Is it still common with child marriages in Yemen?
Yes unfortunately, at least in the countryside where I come from. It’s linked to ancient traditions and honour codes. My mother was also married off when she was only eight years old. She thought it normal that girls should suffer…
How did you manage to escape your husband?
I was so desperate after he raped me, that I hit my head against the wall and just wanted to die. He took me back to my parents to get them to force me to stop my revolt and accept my ordeal. However my mother took pity on me and helped me get a divorce. Afterwards we were both shamed and excluded from our family, so we had to work to earn our living. It was tough times.
Despite that, you apparently managed to get out of your dire situation. How did you do that?
I was a good student and got a scholarship to study in the USA after graduating school at 16. There I studied film and communication. Eventually I got a job at the Yemenite Embassy in Paris and have stayed here since then.
Do you often travel back to Yemen?
Yes, several times per year until the start of the war. Now it’s more difficult with Saudi Arabia daily bombing the country.
What about Nojoom, that’s partly a biography from what I gather, did you do the shooting in Yemen?
To answer your first question: the story mirrors my own experience but it’s also a problem concerning millions of girls worldwide. I strive to reach a maximum of people in an effort to try to eventually end child marriages. And yes, I did shoot in Yemen, which was a nightmare!
Why?
I only used amateurs and never told them what the whole story was about, as it’s a sensitive field, but directed them from scene to scene. It was especially difficult to get permission to shoot the sequences in the courtroom. I found out that the judge himself had married a 13-year-old girl! So I just told him that I was going to film a divorce without specifying…
After the movie got a prize in Dubai, was it shown in Yemen as well?
No, there aren’t any cinemas there and it got censured and stopped from being shown on national television, so I decided to tour Sanaa’s main public squares with a large white sheet and showed it myself like that. Afterward the screening many girls came to see me, telling me about their ordeals. I tried to encourage as many as possible to refuse such marriages.
You have done many documentaries about the subject as well and you have also started the NGO Albaradoni. Can you tell me a bit about it?
Education is essential to change people’s worldview and I’m especially interested in helping girls get educated. That’s why I started this organization. However with the war raging, we have to help all children, so now we concentrate on putting up a temporary school with a teacher for both girls and boys in one of the main refugee camps.

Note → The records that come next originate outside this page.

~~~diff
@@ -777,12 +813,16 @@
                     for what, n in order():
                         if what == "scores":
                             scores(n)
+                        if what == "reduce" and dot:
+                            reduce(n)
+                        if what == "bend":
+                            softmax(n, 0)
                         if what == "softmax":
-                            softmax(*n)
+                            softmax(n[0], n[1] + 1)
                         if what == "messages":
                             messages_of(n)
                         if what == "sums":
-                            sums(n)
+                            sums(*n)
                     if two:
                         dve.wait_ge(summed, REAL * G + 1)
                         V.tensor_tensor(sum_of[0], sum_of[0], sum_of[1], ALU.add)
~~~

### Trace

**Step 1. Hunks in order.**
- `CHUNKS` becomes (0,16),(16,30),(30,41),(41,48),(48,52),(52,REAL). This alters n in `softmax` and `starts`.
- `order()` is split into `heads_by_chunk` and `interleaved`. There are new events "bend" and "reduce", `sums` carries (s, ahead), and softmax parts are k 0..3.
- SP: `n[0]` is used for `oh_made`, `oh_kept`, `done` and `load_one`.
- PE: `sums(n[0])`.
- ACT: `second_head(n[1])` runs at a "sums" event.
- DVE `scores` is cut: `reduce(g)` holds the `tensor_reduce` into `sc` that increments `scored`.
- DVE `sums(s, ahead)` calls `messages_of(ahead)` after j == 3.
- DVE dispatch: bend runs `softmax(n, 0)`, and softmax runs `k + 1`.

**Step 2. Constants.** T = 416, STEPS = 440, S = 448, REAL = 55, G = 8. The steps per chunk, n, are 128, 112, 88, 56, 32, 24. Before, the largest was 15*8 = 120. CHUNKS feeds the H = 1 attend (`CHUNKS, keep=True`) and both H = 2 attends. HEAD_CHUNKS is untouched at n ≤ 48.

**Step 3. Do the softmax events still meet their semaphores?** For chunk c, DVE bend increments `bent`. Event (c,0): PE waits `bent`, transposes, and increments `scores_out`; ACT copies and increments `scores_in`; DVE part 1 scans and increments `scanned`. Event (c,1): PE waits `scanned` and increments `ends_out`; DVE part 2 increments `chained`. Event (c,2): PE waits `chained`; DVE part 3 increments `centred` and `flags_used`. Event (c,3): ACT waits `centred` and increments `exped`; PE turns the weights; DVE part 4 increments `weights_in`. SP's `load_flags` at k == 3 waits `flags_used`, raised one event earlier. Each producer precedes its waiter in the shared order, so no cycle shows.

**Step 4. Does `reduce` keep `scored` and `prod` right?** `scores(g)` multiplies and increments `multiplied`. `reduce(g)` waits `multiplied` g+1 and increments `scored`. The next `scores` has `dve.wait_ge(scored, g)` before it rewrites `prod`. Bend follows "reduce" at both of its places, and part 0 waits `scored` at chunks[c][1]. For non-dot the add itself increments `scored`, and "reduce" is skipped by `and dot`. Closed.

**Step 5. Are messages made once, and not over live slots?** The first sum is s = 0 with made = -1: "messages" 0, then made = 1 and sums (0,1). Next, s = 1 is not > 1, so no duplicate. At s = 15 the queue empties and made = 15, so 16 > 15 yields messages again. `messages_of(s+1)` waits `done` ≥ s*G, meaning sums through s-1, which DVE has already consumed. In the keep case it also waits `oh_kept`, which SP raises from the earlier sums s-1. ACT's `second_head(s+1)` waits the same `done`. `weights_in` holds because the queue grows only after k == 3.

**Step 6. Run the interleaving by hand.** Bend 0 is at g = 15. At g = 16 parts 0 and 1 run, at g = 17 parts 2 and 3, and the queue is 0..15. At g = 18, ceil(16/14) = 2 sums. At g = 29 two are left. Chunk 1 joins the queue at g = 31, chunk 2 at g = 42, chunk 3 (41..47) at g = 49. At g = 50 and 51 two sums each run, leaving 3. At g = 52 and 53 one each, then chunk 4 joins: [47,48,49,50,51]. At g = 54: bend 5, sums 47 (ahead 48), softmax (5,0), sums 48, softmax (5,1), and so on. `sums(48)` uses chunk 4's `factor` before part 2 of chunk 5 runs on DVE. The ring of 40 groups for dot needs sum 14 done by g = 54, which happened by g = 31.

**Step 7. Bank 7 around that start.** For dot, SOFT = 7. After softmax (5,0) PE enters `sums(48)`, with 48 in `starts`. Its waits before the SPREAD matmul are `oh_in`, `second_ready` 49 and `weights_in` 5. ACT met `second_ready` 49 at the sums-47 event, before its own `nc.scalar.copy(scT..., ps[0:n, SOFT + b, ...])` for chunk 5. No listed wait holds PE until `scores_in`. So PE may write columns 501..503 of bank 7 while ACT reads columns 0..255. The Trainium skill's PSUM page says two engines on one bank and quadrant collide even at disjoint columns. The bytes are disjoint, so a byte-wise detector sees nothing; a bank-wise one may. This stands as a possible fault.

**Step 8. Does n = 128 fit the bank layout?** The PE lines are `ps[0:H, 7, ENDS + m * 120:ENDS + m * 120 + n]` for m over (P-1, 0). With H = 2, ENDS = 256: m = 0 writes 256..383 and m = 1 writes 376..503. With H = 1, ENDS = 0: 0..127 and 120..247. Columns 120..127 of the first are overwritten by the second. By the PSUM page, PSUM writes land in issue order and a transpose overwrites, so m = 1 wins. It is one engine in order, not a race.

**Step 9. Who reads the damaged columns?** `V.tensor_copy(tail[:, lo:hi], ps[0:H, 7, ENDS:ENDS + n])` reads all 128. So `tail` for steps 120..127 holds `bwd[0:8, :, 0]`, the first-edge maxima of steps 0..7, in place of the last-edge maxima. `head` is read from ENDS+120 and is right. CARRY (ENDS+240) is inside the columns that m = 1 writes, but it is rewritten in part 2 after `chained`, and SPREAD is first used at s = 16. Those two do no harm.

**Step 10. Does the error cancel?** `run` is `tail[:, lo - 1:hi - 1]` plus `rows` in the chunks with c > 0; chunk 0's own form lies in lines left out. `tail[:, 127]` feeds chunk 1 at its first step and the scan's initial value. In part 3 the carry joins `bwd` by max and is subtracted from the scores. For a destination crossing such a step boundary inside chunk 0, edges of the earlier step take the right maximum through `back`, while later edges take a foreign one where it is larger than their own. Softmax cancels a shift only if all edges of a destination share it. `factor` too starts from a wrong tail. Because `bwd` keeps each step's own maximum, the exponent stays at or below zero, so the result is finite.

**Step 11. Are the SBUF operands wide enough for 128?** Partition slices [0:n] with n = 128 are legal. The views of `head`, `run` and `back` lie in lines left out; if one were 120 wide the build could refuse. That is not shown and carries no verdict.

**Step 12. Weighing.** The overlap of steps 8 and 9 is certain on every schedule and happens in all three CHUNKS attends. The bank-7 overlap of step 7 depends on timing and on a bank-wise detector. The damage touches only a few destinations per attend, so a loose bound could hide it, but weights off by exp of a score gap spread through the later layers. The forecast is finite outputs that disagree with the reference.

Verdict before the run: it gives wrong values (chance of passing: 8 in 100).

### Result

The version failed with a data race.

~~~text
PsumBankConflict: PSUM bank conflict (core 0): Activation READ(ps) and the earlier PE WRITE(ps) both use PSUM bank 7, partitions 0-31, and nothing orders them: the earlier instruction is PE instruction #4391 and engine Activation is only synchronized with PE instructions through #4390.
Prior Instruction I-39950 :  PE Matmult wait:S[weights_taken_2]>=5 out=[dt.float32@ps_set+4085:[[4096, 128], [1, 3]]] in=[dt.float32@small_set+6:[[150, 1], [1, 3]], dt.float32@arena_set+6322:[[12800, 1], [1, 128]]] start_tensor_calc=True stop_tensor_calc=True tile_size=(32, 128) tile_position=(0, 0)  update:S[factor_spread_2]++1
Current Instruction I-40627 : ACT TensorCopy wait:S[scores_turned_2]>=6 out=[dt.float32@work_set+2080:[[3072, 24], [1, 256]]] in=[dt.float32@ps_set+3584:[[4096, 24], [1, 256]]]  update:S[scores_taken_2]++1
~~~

Has the war contributed to worsen the situation for girls?
Definitely. Saudi Arabia isn’t only destroying people’s lives and our entire cultural heritage, but it’s also hindering women’s development. During the Arab Spring in 2011, we had hoped for a better future and several Yemeni women struggled for gender equality and to stop child marriages. The war has stopped that. It’s terrible!
You have also written a book about child marriages – La rosée du matin – about another young girl’s story, Nada el-Ahdal (editor Michel Lafon). Don’t you ever tire?
The subject touches me so deeply that it serves as fuel and it has become my life’s purpose to strive to end this ancient tradition in my home country and everywhere if possible.
According to UNICEF, one girl out of seven is married off before the age of 15 and one of three before the age of 18 in Yemen. Khadija has indeed lots of work still to do… In general the Muslim reformists work uphill to try to change these out-dated customs. The Prophet himself married eleven women, among which the six-year old Aïsha and consummated the marriage three years later. Khadija hopes that the West will help stop the war as well as child marriages, even if she of course understands that it will take time.
Sweden has one of the strictest rules against child marriages (forbidden under age 18) and recently the law was further enhanced: no child marriage shall be accepted as of 1 January 2019, including those done abroad. Hopefully, other countries will follow suit.
Anne Edelstam, Paris.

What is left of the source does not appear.